There’s nothing better than this recipe for homemade Coconut Buttercream Frosting. It’s a made from scratch, simple recipe that is perfect slathered on cakes, cupcakes, or right from the spoon.
I have for you the best Coconut Buttercream Frosting recipe! It’s creamy and silky. It’s stiff and pipe-able. It’s darn right delicious.
It’s made with powdered sugar, butter, and coconut milk. The end result has a thick, silky texture with a light coconut taste, making it great for any tropical dessert.
Do you see how fluffy it looks? All those air pockets? This was achieved by beating with my electric mixer for an extra five minutes. It whips up into a thick and fluffy consistency.
I’ve made cookie butter frosting, salted caramel frosting, and 7-minute frosting. Each one was great but they come nowhere near as delectable as today’s frosting.
This version of coconut buttercream uses coconut milk instead of coconut extract. The result is a lusciously silky texture that glides across the tongue.
I seriously love how smooth it is. If you need more coconut flavor, add half a teaspoon of coconut extract.
Pro tip – Make sure the butter isn’t super soft! This will result in a loose, runny consistency in the frosting. Set the butter on the counter 25-30 minutes prior to use.
Test the butter by bending it. If it bends without breaking, it’s ready to use.

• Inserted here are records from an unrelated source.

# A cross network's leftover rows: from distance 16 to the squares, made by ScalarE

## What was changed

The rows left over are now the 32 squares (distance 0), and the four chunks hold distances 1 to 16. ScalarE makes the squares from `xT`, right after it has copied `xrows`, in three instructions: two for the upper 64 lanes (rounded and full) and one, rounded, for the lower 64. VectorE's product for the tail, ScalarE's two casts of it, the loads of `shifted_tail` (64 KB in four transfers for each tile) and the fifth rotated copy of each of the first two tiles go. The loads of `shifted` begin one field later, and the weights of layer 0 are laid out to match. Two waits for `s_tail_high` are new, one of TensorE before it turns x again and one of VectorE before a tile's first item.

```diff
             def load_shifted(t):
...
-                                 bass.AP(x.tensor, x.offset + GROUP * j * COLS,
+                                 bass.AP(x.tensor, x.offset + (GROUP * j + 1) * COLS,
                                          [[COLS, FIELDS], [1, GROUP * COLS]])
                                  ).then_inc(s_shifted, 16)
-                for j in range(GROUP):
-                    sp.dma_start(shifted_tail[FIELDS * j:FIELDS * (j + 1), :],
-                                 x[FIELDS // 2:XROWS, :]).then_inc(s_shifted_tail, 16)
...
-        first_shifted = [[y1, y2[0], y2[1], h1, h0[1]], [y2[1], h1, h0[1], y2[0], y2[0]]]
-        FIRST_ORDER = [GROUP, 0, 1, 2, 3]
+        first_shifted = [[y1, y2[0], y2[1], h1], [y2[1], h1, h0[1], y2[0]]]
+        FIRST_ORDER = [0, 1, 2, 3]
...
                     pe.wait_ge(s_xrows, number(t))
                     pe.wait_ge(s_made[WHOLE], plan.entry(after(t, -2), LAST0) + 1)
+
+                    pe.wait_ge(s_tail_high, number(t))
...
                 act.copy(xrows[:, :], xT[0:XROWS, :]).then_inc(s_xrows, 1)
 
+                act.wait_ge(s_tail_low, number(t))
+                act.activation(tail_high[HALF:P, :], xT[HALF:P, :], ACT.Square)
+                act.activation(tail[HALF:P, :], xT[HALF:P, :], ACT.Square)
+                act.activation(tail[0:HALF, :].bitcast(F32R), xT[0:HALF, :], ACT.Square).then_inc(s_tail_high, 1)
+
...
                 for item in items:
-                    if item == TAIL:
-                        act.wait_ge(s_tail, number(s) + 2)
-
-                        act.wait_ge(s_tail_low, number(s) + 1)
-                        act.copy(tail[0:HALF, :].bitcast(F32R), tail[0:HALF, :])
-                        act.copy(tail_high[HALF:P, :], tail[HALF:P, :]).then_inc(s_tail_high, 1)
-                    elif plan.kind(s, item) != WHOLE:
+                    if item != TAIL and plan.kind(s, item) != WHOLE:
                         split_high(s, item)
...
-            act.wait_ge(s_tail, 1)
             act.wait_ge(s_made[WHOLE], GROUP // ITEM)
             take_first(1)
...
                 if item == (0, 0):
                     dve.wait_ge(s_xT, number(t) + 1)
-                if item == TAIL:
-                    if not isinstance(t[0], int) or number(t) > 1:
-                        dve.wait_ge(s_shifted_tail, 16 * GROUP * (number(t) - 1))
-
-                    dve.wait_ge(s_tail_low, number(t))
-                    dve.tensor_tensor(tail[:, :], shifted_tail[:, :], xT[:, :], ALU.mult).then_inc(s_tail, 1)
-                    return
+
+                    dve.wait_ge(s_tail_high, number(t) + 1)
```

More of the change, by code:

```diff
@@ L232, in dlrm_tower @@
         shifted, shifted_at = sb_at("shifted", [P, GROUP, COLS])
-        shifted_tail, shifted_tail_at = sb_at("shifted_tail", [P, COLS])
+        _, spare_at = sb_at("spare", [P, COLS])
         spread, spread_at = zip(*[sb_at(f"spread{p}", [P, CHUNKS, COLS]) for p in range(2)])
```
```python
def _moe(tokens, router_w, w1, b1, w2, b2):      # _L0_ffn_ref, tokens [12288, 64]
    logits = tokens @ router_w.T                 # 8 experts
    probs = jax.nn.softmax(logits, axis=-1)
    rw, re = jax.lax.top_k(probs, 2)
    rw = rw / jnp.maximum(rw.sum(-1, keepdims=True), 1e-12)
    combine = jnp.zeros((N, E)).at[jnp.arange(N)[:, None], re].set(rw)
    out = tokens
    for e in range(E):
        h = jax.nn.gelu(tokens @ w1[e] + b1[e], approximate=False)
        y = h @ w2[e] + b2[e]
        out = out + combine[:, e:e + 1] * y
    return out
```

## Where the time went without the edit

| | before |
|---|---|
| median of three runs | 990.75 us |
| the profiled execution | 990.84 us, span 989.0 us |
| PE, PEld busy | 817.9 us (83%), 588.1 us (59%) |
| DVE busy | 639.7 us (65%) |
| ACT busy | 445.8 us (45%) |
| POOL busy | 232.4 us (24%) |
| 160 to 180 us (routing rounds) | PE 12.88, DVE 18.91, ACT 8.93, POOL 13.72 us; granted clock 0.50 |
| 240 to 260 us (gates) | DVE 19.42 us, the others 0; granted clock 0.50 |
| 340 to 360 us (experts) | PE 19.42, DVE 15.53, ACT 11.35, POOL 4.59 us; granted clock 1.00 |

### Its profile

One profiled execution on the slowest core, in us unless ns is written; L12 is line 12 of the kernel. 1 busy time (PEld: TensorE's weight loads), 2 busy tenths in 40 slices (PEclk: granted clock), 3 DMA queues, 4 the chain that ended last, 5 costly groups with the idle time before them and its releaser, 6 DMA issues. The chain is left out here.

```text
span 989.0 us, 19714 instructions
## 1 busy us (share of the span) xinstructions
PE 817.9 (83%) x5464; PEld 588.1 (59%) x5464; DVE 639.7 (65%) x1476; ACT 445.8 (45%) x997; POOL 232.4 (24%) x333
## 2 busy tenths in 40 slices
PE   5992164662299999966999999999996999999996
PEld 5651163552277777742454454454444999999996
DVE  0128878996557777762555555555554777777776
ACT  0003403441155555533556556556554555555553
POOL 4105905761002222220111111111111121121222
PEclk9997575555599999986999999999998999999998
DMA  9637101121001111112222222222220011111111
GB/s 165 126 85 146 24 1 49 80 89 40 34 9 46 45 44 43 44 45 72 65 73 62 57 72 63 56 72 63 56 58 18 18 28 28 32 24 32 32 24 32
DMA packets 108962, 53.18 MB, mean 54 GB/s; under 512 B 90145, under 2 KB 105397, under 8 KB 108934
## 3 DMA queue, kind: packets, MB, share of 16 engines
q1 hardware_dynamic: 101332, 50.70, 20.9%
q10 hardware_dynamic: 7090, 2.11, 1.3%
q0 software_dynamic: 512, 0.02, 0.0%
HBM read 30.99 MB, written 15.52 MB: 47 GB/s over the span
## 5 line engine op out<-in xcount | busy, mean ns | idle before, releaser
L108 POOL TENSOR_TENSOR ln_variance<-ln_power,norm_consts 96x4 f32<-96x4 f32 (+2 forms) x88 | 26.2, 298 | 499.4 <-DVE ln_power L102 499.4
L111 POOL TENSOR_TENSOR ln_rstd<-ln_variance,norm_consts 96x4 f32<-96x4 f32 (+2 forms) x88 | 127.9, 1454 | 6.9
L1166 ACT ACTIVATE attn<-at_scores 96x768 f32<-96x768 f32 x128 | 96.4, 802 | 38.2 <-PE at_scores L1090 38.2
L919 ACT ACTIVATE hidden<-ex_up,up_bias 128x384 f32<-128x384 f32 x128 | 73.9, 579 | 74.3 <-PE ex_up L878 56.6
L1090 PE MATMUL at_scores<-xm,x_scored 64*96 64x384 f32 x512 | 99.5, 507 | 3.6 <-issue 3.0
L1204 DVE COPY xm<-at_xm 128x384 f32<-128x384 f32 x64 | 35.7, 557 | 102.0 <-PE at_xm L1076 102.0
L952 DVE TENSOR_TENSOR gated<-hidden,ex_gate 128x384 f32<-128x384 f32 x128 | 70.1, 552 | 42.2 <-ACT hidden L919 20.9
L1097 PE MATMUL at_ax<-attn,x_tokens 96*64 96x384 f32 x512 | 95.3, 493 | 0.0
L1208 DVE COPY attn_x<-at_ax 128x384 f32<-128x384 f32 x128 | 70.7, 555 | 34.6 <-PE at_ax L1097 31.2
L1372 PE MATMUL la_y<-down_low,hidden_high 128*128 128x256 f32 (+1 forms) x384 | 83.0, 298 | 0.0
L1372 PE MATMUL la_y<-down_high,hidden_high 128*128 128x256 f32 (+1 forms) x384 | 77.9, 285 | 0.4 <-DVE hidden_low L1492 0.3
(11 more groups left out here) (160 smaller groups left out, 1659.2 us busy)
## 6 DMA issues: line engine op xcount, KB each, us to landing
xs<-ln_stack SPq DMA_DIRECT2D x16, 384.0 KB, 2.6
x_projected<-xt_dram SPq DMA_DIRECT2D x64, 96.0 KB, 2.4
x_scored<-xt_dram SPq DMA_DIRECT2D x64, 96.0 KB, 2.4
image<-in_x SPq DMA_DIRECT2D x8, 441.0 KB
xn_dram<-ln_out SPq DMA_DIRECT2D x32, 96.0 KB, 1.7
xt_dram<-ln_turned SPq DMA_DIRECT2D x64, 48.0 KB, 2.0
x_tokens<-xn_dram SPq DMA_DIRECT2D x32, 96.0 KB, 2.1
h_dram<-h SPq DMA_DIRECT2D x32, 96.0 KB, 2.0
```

What tropical dessert would you pair this frosting with? I’d love to hear your ideas. Or, if you’ve already made it and really enjoyed, I’d like to hear that too!
This Coconut Buttercream Frosting is going to be your new favorite!
*Update* – This recipe has been updated with a better ratio of butter to coconut milk. This yields a firmer frosting that will hold up well on cakes and in between cake layers.
Coconut Buttercream Frosting
There’s nothing better than this recipe for homemade Coconut Buttercream Frosting. It’s a made from scratch, simple recipe that is perfect slathered on cakes, cupcakes, or right from the spoon. It’s made with powdered sugar, butter, and coconut milk. The end result has a thick, silky texture with a light coconut taste, making it great for any tropical dessert.
- 3/4 cup unsalted butter softened
- 6 tablespoons regular canned coconut milk *
- 2-4 cup confectioners' sugar
*It is important to shake the can of coconut milk vigorously before opening it. The fats and liquids separate in the can after sitting. You want a combination of both for the frosting, so mix it very well.
If the coconut flavor isn't as strong as you'd like, try adding 1/2 to 1 teaspoons coconut extract.
You can also add 1 teaspoon vanilla extract for more flavor.